_REQUIRED WORK_
Needed from the data below: all lines that contain the word "reshape".
*** GIVEN ENTRIES ***
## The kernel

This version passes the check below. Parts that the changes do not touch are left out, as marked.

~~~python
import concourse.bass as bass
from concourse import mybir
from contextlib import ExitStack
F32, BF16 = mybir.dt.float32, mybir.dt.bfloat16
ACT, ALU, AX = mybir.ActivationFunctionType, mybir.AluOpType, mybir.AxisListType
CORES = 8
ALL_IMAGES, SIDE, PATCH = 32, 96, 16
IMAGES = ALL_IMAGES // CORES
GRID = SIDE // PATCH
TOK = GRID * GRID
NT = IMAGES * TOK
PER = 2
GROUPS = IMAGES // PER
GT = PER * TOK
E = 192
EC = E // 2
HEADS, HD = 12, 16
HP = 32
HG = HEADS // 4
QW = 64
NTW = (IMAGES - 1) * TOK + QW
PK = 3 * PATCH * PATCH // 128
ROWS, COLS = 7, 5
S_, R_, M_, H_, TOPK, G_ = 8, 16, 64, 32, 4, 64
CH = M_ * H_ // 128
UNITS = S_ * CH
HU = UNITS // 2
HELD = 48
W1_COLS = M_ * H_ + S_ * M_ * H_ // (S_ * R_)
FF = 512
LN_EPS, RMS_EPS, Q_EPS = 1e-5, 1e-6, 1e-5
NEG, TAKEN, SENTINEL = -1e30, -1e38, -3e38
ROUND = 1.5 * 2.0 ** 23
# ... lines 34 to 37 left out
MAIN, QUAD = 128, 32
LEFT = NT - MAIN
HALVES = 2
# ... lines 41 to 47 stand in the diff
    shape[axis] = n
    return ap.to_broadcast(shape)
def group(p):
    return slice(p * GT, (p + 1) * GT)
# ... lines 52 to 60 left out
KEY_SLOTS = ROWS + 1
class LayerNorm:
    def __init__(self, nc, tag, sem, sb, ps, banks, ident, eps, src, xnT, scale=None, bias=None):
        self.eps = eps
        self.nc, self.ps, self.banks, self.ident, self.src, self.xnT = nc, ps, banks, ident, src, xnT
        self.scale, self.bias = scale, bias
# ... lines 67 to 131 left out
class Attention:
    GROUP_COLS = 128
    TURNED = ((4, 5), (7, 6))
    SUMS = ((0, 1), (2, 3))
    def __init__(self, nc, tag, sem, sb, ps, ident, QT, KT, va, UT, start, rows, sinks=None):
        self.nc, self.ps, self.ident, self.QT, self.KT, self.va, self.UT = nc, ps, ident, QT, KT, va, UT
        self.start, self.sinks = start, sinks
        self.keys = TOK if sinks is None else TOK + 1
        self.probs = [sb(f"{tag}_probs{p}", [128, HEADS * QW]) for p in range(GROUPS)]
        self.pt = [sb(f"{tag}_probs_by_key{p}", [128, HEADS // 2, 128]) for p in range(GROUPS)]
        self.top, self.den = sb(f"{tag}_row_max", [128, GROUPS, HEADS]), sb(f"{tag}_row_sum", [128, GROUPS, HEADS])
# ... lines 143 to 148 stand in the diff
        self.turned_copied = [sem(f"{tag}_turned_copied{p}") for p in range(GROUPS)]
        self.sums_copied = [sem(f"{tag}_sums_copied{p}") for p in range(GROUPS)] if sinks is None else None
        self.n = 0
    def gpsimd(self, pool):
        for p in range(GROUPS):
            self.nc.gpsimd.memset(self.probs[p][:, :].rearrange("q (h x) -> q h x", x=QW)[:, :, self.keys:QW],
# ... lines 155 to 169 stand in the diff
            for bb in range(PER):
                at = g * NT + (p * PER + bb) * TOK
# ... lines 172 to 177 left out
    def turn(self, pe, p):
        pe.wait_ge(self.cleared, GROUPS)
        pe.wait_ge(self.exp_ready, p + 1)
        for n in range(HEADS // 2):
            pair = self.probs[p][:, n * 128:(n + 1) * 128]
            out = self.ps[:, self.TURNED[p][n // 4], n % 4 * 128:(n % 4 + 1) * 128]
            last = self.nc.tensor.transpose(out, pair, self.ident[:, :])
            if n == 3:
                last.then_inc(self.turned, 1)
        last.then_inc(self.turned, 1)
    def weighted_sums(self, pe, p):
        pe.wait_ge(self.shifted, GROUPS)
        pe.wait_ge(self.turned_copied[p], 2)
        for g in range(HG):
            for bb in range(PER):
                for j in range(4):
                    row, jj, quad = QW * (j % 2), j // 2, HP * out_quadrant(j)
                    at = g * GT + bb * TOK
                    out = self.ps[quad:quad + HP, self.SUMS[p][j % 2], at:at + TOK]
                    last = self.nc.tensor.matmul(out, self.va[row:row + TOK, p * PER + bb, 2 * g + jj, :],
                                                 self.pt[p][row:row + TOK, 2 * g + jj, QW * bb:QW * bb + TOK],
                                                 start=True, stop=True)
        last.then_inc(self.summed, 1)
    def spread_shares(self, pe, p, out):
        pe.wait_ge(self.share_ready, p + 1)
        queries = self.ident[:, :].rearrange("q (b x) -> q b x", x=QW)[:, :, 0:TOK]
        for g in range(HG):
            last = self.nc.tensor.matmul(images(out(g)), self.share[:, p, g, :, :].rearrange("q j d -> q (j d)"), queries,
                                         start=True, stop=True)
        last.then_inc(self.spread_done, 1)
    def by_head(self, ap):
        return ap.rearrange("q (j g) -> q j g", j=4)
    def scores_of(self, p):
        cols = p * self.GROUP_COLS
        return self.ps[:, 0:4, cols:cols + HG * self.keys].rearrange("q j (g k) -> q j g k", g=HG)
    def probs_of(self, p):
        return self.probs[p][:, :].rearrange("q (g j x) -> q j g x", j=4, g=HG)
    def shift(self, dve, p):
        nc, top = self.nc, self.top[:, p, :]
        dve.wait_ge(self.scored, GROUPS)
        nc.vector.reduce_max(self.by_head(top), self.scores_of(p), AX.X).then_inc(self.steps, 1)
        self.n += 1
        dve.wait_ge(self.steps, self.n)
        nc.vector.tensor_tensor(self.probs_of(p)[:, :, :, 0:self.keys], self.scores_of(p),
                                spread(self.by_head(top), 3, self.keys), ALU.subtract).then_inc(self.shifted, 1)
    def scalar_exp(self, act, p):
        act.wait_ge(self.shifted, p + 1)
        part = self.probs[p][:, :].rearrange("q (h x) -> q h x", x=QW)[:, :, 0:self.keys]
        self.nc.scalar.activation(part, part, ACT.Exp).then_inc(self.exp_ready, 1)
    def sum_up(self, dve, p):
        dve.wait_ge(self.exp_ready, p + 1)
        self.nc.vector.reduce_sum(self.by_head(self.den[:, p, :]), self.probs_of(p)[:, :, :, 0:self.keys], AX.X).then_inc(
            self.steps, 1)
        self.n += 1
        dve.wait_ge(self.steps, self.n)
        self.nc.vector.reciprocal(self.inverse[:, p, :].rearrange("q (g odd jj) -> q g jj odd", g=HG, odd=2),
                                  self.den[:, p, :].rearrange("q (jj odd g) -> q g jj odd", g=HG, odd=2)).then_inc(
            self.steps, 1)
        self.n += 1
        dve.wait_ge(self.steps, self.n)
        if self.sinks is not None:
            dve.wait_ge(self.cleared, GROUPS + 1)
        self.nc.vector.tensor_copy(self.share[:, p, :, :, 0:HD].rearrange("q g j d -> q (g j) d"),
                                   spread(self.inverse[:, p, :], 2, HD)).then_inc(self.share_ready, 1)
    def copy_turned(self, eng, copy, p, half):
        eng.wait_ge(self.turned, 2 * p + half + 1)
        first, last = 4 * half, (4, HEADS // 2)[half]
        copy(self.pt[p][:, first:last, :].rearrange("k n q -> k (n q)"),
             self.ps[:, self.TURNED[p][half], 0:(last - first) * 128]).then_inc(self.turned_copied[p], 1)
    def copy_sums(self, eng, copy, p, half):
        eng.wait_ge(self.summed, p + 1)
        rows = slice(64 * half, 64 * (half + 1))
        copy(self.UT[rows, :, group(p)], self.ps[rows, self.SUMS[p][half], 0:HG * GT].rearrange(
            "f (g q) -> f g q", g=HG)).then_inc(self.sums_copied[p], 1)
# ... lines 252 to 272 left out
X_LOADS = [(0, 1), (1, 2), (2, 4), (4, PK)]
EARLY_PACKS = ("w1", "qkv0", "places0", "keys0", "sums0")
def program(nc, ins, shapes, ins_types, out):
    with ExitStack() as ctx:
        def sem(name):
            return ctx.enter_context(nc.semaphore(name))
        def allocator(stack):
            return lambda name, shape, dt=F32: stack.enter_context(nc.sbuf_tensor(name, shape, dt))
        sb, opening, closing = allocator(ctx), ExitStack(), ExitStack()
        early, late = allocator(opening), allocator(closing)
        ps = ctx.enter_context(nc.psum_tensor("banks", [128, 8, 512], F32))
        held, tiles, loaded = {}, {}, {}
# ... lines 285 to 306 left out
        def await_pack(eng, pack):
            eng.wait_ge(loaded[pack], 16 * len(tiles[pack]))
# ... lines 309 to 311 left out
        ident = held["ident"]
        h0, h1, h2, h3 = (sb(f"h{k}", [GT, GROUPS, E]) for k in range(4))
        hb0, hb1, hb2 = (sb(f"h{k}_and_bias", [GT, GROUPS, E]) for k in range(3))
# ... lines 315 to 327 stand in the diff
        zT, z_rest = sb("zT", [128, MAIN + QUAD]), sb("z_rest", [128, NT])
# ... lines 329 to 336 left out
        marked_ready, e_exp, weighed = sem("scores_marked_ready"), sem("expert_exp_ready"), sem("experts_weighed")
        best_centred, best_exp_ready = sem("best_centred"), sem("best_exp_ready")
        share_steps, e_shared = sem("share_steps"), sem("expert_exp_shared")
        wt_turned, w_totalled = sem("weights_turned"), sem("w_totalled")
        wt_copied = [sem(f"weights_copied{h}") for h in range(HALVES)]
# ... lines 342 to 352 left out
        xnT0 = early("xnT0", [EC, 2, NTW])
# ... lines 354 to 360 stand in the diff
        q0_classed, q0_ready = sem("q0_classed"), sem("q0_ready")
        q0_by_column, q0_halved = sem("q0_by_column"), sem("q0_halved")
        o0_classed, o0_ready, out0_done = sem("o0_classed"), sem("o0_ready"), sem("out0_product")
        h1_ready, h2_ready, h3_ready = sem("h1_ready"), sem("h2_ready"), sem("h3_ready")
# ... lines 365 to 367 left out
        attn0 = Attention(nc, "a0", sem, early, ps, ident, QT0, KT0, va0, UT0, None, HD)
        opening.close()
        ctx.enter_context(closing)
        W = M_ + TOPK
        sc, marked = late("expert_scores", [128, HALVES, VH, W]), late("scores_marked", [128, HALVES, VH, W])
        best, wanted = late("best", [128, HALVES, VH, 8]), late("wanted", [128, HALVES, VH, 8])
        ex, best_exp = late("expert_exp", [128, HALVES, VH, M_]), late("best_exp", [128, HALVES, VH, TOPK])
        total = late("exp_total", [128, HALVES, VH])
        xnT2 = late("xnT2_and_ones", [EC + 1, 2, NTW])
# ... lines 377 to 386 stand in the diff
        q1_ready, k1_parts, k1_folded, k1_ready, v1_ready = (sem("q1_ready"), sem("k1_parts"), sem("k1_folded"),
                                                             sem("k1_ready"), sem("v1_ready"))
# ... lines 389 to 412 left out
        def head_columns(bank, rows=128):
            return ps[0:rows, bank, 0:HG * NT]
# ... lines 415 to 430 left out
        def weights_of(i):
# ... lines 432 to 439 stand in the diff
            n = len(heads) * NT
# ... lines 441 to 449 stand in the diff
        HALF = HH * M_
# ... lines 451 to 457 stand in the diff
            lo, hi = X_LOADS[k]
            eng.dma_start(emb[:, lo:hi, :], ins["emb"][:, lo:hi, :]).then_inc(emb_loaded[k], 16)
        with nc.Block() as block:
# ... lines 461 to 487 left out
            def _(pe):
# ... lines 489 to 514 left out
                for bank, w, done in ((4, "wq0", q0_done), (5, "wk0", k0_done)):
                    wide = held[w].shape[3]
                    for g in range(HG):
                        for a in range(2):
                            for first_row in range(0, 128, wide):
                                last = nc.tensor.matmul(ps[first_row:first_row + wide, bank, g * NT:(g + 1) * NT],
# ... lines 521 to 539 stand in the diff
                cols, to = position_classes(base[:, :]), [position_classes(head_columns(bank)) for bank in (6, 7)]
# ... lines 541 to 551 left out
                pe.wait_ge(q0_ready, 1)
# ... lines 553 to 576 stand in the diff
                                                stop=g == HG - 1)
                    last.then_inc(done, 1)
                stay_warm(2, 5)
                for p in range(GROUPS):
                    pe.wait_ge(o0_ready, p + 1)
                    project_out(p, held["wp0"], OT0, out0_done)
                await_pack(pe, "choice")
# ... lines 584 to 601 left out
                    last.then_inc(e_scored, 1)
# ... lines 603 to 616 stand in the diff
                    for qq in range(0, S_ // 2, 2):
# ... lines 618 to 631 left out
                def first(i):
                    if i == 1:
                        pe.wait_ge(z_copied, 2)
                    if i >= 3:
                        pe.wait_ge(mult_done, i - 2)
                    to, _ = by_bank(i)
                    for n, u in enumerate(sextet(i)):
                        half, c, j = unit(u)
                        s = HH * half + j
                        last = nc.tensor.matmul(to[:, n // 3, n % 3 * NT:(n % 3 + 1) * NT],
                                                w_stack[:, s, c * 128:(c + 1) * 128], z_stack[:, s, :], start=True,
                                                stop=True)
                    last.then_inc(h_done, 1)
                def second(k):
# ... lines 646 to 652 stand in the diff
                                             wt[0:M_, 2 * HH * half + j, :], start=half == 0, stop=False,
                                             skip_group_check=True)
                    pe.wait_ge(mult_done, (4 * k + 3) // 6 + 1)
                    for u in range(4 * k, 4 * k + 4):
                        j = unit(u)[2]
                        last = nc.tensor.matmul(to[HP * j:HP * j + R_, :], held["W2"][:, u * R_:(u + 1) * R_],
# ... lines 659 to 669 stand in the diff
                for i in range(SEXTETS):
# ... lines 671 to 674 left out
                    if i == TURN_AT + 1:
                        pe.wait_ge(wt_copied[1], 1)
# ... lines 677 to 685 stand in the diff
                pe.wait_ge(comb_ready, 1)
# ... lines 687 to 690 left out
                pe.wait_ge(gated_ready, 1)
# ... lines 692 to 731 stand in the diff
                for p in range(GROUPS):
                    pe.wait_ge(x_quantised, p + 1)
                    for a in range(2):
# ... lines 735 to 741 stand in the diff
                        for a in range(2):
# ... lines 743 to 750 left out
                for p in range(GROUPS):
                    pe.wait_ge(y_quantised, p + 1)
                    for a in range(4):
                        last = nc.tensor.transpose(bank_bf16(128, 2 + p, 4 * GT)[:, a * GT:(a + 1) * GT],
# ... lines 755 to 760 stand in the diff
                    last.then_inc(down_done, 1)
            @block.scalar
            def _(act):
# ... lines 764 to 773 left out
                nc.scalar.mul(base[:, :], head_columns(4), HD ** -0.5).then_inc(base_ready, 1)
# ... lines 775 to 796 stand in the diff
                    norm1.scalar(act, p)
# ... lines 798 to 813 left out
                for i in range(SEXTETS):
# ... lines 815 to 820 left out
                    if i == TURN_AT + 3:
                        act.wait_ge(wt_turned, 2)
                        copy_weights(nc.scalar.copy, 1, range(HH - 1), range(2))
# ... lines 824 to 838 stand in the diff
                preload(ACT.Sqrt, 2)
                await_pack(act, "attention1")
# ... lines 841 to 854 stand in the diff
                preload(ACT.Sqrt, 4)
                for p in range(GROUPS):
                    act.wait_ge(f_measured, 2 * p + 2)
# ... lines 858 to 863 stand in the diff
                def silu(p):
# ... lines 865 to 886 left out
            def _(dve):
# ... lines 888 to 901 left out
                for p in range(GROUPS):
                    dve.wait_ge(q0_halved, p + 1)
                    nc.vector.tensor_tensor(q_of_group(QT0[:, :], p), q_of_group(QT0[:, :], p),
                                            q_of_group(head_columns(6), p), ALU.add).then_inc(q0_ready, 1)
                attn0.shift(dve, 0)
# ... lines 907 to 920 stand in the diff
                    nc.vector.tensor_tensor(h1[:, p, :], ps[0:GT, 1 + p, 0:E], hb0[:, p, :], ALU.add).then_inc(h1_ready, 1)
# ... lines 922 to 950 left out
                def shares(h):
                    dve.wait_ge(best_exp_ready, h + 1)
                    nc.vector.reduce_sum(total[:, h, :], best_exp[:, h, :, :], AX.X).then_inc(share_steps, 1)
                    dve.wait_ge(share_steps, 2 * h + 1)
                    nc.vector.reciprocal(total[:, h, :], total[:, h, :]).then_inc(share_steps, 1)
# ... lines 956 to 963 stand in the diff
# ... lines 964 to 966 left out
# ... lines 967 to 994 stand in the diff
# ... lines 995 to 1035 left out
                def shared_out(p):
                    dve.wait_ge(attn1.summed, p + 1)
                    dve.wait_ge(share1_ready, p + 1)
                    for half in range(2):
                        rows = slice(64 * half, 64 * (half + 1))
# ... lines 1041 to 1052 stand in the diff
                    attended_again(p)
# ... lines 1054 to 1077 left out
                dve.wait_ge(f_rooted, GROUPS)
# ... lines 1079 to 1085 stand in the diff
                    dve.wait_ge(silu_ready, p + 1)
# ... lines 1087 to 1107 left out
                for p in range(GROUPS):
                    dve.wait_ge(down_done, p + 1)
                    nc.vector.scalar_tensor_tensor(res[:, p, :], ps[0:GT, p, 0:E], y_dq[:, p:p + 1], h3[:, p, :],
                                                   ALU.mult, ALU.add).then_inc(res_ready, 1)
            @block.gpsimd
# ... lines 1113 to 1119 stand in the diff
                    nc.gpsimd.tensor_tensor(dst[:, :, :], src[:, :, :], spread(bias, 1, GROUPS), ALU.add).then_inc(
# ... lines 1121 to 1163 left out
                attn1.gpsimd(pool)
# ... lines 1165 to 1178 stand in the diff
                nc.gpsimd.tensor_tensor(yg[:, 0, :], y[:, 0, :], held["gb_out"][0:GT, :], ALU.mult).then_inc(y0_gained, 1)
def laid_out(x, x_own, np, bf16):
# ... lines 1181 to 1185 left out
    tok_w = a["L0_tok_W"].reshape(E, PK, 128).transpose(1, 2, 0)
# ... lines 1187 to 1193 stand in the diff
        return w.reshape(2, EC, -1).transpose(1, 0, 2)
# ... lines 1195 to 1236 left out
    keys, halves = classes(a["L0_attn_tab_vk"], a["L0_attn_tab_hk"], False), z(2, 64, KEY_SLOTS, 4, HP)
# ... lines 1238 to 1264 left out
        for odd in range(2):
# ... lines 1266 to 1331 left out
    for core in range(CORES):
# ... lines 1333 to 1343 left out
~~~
*** End of GIVEN ENTRIES ***
_EXPECTED OUTPUT_
    tok_w = a["L0_tok_W"].reshape(E, PK, 128).transpose(1, 2, 0)
        return w.reshape(2, EC, -1).transpose(1, 0, 2)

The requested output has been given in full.